Recouvert d’une teinte tirant vers le jaune, couleur ordinaire, communale, l’impersonnel de sa peau ne heurte aucun regard. L’œil la parcourt sans intention aucune, machinalement, s’il n’avait décidé de s’y arrêter le temps d’une observation plus précise. Le mur d’en face comme rencontre entre éloignement et séparation. Essayer de le dire, c’est accepter de se heurter au barrage qu’il impose au regard. L’éparpiller. Le disjoindre. A gauche, suivre les méandres des câbles électriques entremêlés qui jaillissent d’une gouttière fixée au sol grimpant d’environ deux mètres sur la façade, qu’on a tenté de dissimuler en les recouvrant de la même teinte jaunâtre. Les câbles ascensionnent jusque sous le toit, le bordent puis se prolongent sur la droite pour traverser la rue jusqu’à l’immeuble suivant.

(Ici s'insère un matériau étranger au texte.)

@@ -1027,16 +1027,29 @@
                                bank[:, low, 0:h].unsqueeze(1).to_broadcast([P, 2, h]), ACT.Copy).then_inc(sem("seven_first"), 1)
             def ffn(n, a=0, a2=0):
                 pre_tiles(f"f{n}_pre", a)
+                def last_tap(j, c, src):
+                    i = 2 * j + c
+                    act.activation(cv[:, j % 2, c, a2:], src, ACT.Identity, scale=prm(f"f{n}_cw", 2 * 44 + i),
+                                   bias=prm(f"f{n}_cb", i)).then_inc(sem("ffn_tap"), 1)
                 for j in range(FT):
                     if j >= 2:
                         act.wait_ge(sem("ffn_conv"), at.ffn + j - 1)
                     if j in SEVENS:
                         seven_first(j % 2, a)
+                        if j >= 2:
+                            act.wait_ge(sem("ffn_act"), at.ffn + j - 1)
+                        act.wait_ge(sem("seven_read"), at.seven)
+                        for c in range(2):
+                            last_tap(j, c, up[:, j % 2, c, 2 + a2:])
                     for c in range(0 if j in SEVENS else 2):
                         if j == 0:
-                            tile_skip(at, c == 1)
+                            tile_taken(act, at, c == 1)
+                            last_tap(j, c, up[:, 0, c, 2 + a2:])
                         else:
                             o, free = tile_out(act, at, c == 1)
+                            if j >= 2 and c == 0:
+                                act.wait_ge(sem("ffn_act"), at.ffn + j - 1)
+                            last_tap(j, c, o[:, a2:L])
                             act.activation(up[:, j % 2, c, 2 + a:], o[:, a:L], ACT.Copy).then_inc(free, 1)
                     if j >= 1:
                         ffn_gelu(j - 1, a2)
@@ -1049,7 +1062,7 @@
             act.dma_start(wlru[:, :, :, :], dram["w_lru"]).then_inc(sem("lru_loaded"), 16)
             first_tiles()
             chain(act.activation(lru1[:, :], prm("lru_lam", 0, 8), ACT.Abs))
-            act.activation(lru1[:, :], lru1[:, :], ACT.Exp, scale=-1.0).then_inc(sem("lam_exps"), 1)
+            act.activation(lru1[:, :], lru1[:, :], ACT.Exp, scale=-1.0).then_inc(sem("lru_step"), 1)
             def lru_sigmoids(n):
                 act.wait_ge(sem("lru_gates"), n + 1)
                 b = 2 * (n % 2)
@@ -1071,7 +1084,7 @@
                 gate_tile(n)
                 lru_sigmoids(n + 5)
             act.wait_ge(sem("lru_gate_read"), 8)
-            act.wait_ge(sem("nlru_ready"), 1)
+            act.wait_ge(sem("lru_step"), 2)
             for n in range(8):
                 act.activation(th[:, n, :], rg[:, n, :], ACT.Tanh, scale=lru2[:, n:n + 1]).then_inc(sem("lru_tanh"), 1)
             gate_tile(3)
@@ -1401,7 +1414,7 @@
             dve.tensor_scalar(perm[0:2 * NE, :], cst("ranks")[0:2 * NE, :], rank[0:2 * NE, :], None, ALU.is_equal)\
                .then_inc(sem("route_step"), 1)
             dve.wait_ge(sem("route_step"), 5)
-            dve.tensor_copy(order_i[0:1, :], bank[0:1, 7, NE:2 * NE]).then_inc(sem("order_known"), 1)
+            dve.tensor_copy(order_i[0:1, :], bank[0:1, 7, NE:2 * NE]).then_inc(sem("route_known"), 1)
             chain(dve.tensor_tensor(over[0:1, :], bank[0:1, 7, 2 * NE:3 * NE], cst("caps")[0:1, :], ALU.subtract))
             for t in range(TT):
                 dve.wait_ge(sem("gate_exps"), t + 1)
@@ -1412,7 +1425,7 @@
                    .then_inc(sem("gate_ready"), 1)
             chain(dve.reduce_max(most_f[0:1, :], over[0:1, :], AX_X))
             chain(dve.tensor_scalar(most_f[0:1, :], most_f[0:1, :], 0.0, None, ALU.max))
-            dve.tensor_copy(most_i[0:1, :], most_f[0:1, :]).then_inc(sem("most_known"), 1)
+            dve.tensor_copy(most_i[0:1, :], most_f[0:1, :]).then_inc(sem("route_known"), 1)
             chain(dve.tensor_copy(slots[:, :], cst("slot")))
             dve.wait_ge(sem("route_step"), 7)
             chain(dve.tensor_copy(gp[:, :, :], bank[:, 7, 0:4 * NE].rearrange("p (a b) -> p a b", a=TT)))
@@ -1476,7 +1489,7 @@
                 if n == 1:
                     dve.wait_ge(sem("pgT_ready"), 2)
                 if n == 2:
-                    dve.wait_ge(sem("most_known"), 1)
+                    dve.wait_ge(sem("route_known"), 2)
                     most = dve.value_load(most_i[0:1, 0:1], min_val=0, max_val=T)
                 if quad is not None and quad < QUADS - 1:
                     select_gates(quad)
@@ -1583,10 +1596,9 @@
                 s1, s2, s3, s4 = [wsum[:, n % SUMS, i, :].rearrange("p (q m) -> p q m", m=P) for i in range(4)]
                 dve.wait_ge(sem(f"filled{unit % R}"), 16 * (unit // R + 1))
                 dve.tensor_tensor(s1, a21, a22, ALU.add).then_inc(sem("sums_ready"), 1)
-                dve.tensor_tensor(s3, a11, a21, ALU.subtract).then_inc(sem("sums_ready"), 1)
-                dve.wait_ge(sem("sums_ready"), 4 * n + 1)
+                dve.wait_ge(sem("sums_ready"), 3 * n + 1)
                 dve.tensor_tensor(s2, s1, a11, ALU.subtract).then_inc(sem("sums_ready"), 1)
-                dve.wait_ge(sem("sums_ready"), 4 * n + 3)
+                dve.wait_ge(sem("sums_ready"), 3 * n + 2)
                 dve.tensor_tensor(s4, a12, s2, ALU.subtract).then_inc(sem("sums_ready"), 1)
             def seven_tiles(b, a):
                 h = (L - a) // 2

Percé d’une porte-fenêtre le mur d’en face comporte certains accrocs dont une déchirure qui le scinde à hauteur de balcon laissant apparaître le crayeux de la façade. Par endroits sous le fard communal la peau éclatée mue vers le blanc, le vierge ; plâtre de mur, sous-couche, écailles et lambeaux se détachent, s’offrent au vent ou tombent peu à peu vers l’inexorable de la rue. La porte-fenêtre, que jouxte le pot d’une plante jadis fleurie dont il ne reste à présent qu’un arbrisseau desséché dépassant de la terre, s’anime certains jours. Elle peut s’ouvrir sur un balai à franges qui s’égoutte avec son seau retourné, une scène de jeunes femmes autour d’une table en train de jouer aux cartes, une housse de couette pendue au balcon, une femme en train de fumer qui dépose ses mégots dans une boîte de conserve posée à côté du pot de plante, des éclats de voix ou de rire, un chien qui regarde les passants dans la rue, la tête passée entre deux barreaux du balcon et n’aboie jamais, des rideaux blancs qui s’agitent les jours de grand vent.
Superbe !
Merci à vous. Écrire encore…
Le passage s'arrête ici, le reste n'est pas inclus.